Segment Start: Supplied data
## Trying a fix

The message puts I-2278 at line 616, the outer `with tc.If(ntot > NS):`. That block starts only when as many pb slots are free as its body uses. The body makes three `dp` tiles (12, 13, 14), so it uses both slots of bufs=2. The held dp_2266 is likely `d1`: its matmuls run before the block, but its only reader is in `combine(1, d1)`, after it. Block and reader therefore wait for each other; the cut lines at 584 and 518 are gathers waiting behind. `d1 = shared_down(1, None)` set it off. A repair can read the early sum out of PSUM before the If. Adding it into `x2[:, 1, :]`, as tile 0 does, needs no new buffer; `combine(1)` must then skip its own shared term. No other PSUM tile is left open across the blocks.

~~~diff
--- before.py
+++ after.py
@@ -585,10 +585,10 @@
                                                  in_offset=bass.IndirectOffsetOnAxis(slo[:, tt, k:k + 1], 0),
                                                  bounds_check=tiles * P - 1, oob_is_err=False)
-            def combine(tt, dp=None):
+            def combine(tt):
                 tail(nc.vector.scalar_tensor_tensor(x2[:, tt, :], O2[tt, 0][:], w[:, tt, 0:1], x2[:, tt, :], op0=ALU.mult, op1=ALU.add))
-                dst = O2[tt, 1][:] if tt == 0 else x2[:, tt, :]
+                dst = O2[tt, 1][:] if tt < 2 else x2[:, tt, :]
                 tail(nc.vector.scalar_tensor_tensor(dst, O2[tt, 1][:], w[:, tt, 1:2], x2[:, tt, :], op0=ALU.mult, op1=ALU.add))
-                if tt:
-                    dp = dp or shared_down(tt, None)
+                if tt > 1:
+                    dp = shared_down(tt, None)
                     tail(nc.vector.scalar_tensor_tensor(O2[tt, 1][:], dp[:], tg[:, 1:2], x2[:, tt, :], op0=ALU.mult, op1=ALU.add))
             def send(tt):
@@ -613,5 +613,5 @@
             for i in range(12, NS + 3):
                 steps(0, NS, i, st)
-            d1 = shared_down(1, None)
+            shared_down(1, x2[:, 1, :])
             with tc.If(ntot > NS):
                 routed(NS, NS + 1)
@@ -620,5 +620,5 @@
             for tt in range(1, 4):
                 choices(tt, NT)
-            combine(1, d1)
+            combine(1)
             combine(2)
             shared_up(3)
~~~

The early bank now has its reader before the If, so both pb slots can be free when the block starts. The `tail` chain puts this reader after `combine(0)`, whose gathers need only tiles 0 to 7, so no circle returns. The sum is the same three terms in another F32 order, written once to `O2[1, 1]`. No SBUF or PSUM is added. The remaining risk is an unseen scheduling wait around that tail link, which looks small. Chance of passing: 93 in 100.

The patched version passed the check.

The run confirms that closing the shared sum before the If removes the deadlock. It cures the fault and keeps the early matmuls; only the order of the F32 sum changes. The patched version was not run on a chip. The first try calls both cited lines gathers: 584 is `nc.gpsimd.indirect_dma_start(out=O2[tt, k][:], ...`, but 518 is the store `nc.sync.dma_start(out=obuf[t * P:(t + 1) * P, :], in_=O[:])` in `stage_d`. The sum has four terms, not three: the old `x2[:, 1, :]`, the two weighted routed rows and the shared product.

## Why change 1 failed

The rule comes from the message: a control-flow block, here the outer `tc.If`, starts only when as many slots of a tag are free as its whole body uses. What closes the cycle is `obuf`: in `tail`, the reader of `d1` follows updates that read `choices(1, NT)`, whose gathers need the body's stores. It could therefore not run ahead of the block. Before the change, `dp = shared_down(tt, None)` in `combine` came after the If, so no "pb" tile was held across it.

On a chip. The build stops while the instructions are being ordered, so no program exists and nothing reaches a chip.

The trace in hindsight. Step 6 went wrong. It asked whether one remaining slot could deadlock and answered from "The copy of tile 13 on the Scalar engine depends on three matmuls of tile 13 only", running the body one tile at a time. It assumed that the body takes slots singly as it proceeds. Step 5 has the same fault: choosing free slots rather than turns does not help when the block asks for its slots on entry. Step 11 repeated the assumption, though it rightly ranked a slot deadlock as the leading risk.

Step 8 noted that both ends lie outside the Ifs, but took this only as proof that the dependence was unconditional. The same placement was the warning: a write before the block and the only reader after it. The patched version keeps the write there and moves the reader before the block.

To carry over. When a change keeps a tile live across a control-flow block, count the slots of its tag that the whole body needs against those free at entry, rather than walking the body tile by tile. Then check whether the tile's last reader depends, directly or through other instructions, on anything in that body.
Segment End: Supplied data
→ **Problem to solve**
Check each line of the entries above, and show every one holding the word "PSUM".

→ **Task solution**
The message puts I-2278 at line 616, the outer `with tc.If(ntot > NS):`. That block starts only when as many pb slots are free as its body uses. The body makes three `dp` tiles (12, 13, 14), so it uses both slots of bufs=2. The held dp_2266 is likely `d1`: its matmuls run before the block, but its only reader is in `combine(1, d1)`, after it. Block and reader therefore wait for each other; the cut lines at 584 and 518 are gathers waiting behind. `d1 = shared_down(1, None)` set it off. A repair can read the early sum out of PSUM before the If. Adding it into `x2[:, 1, :]`, as tile 0 does, needs no new buffer; `combine(1)` must then skip its own shared term. No other PSUM tile is left open across the blocks.
The early bank now has its reader before the If, so both pb slots can be free when the block starts. The `tail` chain puts this reader after `combine(0)`, whose gathers need only tiles 0 to 7, so no circle returns. The sum is the same three terms in another F32 order, written once to `O2[1, 1]`. No SBUF or PSUM is added. The remaining risk is an unseen scheduling wait around that tail link, which looks small. Chance of passing: 93 in 100.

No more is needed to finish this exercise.